DCE-MRI data acquired with exchange-sensitivity-minimized approach (large FA, short TR) accepts a large SNR penalty compared to the exchange-sensitivity-optimized approach. The extra RF power required for exchange-minimized approach will also limit its imaging capability for coverage and resolution, especially at high B₀. Equally as important, when DCE-MRI data are acquired with a TR/FA combination closer to exchange-minimized approach, pharmacokinetic modeling with the exchange sensitized approach becomes difficult (21) as the implied calibration curves (Fig. 6 bottom lines) overlap and the exchange sensitivity diminishes.

Though commonly not considered, T₂^* effect may become noticeable in DCE-MRI, especially at high magnetic field. So far, proportional (global) T₂^* effect is covered in literature (22, 23). However, disproportionate T₂^* signal quenching is highly likely.

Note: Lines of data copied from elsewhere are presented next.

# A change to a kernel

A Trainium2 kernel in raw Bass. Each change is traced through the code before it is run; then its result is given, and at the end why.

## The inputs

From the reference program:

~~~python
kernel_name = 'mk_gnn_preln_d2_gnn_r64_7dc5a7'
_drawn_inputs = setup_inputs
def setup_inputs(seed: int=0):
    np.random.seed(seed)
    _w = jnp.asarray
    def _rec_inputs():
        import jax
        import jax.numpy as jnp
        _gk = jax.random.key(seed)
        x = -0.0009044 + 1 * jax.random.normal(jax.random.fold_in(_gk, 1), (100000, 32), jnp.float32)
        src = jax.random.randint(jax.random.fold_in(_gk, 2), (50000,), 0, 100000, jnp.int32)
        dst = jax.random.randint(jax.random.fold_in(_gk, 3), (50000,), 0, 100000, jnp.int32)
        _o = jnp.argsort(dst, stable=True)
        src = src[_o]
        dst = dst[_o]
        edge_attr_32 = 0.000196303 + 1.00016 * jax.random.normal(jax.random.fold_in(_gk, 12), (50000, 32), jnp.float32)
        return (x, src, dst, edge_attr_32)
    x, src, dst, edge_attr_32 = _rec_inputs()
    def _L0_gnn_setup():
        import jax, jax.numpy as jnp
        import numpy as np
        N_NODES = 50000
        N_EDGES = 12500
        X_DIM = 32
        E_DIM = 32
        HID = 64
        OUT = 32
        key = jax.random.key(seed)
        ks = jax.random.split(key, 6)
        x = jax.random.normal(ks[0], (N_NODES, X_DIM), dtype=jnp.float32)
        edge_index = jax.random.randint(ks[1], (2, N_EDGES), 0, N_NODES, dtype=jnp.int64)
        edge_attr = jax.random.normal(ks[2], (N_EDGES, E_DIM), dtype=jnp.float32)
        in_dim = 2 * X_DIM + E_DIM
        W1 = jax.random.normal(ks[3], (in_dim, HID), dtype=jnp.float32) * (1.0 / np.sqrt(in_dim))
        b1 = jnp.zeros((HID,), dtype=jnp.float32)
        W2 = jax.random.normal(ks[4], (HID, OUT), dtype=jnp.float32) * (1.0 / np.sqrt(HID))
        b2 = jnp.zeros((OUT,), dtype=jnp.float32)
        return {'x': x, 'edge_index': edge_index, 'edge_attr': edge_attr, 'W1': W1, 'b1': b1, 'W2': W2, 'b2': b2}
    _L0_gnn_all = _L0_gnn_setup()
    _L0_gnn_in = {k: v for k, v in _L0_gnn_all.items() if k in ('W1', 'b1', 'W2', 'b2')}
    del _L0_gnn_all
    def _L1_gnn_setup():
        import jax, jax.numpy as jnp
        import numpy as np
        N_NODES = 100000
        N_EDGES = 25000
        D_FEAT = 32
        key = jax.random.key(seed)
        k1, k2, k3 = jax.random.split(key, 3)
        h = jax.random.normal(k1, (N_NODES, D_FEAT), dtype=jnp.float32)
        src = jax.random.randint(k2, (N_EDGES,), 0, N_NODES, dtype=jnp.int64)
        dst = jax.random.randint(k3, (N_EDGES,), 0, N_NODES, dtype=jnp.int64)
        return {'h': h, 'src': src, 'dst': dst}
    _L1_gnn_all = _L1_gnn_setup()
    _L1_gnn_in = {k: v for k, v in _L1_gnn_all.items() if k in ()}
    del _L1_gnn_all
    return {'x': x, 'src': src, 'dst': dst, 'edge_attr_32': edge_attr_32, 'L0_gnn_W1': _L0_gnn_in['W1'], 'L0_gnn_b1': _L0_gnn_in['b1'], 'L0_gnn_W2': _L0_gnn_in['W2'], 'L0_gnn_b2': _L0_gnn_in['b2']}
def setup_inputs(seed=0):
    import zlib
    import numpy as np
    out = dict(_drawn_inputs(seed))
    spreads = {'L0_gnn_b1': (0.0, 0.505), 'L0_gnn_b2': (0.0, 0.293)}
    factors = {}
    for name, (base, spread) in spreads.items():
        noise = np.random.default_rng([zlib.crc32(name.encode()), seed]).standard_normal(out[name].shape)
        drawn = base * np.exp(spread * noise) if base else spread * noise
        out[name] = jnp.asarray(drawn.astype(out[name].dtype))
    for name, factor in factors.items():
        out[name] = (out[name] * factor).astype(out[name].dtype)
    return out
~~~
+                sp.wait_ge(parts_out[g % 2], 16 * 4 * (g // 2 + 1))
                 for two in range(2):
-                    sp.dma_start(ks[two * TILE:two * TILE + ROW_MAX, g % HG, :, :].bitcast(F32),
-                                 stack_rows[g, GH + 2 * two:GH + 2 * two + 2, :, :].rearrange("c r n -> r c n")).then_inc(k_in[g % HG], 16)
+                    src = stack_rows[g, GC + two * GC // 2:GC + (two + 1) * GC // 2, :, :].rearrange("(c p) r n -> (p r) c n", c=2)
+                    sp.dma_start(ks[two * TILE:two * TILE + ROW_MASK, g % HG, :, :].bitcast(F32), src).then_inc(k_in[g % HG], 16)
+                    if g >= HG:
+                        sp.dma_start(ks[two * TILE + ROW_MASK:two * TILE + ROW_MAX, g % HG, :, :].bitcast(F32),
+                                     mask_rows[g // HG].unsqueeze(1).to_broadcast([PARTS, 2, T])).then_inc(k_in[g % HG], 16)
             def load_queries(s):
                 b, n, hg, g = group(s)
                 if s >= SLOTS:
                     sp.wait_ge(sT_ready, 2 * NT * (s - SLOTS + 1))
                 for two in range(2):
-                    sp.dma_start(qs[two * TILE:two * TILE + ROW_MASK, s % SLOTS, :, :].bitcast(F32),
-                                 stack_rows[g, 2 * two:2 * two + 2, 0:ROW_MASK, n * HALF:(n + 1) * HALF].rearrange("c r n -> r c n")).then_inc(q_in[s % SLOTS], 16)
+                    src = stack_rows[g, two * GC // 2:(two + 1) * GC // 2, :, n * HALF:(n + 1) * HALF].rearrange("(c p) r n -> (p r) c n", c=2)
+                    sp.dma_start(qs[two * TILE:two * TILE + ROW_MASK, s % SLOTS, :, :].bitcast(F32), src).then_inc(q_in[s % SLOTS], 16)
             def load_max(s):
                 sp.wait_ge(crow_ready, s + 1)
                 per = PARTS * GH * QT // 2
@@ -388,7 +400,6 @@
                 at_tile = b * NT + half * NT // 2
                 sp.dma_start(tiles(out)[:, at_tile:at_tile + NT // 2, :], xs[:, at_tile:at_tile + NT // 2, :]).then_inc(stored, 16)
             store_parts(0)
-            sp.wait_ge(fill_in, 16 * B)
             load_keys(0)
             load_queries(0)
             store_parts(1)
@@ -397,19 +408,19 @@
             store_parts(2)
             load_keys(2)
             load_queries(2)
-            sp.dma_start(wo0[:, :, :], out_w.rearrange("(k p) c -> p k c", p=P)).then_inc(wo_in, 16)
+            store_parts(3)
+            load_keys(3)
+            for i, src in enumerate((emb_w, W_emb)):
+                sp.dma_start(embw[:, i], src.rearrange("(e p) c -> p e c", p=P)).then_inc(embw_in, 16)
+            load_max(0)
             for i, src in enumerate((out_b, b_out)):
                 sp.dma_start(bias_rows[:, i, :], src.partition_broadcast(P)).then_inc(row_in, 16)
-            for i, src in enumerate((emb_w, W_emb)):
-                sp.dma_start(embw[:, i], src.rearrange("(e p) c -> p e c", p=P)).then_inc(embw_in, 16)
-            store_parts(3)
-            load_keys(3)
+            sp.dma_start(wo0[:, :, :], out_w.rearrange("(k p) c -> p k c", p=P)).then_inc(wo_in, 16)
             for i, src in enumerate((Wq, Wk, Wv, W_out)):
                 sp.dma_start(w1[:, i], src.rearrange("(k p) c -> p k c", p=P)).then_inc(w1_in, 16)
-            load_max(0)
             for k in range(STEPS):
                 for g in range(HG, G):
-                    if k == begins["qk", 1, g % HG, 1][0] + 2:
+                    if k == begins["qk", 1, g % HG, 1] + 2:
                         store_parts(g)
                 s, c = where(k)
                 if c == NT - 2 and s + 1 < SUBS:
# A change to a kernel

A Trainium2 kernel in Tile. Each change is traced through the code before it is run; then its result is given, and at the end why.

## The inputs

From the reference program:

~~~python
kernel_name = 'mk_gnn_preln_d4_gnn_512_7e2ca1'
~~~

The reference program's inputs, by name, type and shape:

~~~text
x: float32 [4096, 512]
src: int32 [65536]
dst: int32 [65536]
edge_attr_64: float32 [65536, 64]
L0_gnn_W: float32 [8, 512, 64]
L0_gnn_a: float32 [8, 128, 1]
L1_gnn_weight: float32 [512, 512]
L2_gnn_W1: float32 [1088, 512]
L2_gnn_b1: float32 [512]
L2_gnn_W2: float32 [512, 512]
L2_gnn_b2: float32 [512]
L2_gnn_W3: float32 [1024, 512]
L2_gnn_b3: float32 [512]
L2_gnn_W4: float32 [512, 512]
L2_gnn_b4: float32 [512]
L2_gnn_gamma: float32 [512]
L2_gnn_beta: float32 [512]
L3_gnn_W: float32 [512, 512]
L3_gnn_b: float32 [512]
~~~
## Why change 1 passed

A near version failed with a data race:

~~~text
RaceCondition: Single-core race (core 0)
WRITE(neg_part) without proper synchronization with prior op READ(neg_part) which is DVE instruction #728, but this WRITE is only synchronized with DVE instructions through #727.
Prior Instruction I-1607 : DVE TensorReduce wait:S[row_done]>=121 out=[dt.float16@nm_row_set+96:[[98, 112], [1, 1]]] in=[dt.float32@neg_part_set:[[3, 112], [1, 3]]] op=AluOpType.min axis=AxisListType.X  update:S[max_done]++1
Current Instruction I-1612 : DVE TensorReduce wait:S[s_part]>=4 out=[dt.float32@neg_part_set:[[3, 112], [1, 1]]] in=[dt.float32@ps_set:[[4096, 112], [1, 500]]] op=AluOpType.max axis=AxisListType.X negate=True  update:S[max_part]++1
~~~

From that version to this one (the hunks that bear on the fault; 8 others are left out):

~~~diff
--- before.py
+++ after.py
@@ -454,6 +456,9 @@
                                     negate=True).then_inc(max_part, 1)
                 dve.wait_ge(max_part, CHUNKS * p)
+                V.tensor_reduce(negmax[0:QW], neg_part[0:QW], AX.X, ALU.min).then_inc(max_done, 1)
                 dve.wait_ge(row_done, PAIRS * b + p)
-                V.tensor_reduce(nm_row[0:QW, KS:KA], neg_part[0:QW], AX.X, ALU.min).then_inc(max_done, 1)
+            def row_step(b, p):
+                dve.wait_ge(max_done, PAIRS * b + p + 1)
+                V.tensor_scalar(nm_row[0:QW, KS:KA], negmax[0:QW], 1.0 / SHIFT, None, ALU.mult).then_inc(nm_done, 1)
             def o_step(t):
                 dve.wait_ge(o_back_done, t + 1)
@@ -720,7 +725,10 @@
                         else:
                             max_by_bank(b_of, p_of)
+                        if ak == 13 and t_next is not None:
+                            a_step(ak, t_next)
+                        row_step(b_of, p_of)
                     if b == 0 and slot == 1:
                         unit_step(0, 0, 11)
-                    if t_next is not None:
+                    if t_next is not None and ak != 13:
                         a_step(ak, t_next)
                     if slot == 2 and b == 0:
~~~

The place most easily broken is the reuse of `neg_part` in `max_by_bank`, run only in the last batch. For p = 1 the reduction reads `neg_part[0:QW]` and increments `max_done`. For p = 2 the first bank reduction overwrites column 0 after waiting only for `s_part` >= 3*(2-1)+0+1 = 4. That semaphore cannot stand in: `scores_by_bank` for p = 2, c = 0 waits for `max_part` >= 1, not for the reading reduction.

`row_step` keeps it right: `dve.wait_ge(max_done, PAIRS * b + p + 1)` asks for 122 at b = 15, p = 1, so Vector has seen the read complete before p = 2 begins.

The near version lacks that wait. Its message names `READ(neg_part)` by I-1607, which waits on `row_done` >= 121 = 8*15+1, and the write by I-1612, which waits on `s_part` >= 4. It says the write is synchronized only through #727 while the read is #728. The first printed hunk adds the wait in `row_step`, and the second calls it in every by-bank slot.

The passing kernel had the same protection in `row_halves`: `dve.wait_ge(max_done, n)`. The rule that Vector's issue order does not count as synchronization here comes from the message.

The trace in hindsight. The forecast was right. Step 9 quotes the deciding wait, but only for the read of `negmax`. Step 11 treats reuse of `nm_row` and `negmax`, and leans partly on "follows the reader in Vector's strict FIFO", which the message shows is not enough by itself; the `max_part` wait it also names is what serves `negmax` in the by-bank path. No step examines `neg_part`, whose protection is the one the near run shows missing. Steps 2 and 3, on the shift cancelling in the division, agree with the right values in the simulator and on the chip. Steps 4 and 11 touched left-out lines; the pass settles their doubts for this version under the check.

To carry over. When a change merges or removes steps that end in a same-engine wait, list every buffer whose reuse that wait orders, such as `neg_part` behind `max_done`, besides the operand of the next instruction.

Though most topics discussed here are generic to DCE-MRI, there are a few limitations in current work: 1) The SNR_stdv definition used for bandwidth and minimum TE evaluations in this study carries some potential bias as parallel imaging (iPAT = 2) was used to save imaging time. So it can be different from “true” SNR (6, 24) due to noise distribution (non-independence of noise from different receiver channels). These SNR_stdv values should be treated as relative. However, the findings from these data should reflect the relative behavior trends. Interested readers should refer to existing literature for details on SNR (6, 24–26); 2) A constant FA value is taken as prescribed for each pulse sequence and no B₁ mapping was performed for flip angle correction. Our data indicate the excitation pulse of standard 3D FLASH sequence from Siemens TIM TRIO with body coil excite can achieve near prescribed FA for more than half of the slices around the center of the slab. All our slices of interest are within the center 50% of their associated 3D slabs, thus no further B₁ correction was pursued. It is worth noting that actual FA of B₁ will increasely differ from the targeted FA value moving away from the 3D slab center, and B₁ calibration becomes increasely important; 3) All experimental data were acquired from a Siemens scanner, so vendor specific issues were not directly addressed; 4) Intra-subject data for breast DCE-MRI at different FAs are not available, so a direct comparison of the effect of pulse sequence details on pharmacokinetic parameters cannot be accomplished; 5) FXR-a model inherently assumes that all DCE-MRI signals are from the apparent compartment that has a longer apparent relaxation time constant. The validity of this assumption requires further investigation.

Conclusion

DCE-MRI acquisition with a FA about double that of pre-CR Ernst angle can provide much better SNR compared to high FA (e.g., > 6·FA_Ernst) exchange-minimized approach and still maintain a reasonable dynamic range to cover both tissue and blood signal changes after a single dose CR injection. When SNR is optimized in this way, DCE time-course data are often sensitivity to water exchange effects. SNR has a very important influence on DCE-MRI pharmacokinetic modeling with increased parameter precision strongly associated with SNR. Intrinsically, DCE-MRI works as a dual probe for CR and water: τ_i measures water exchange across cell membrane and compliment to K^trans that measures CR transfer rate across blood vessel. As expected, simpler model is less demanding on time-course SNR but often can not fit the data.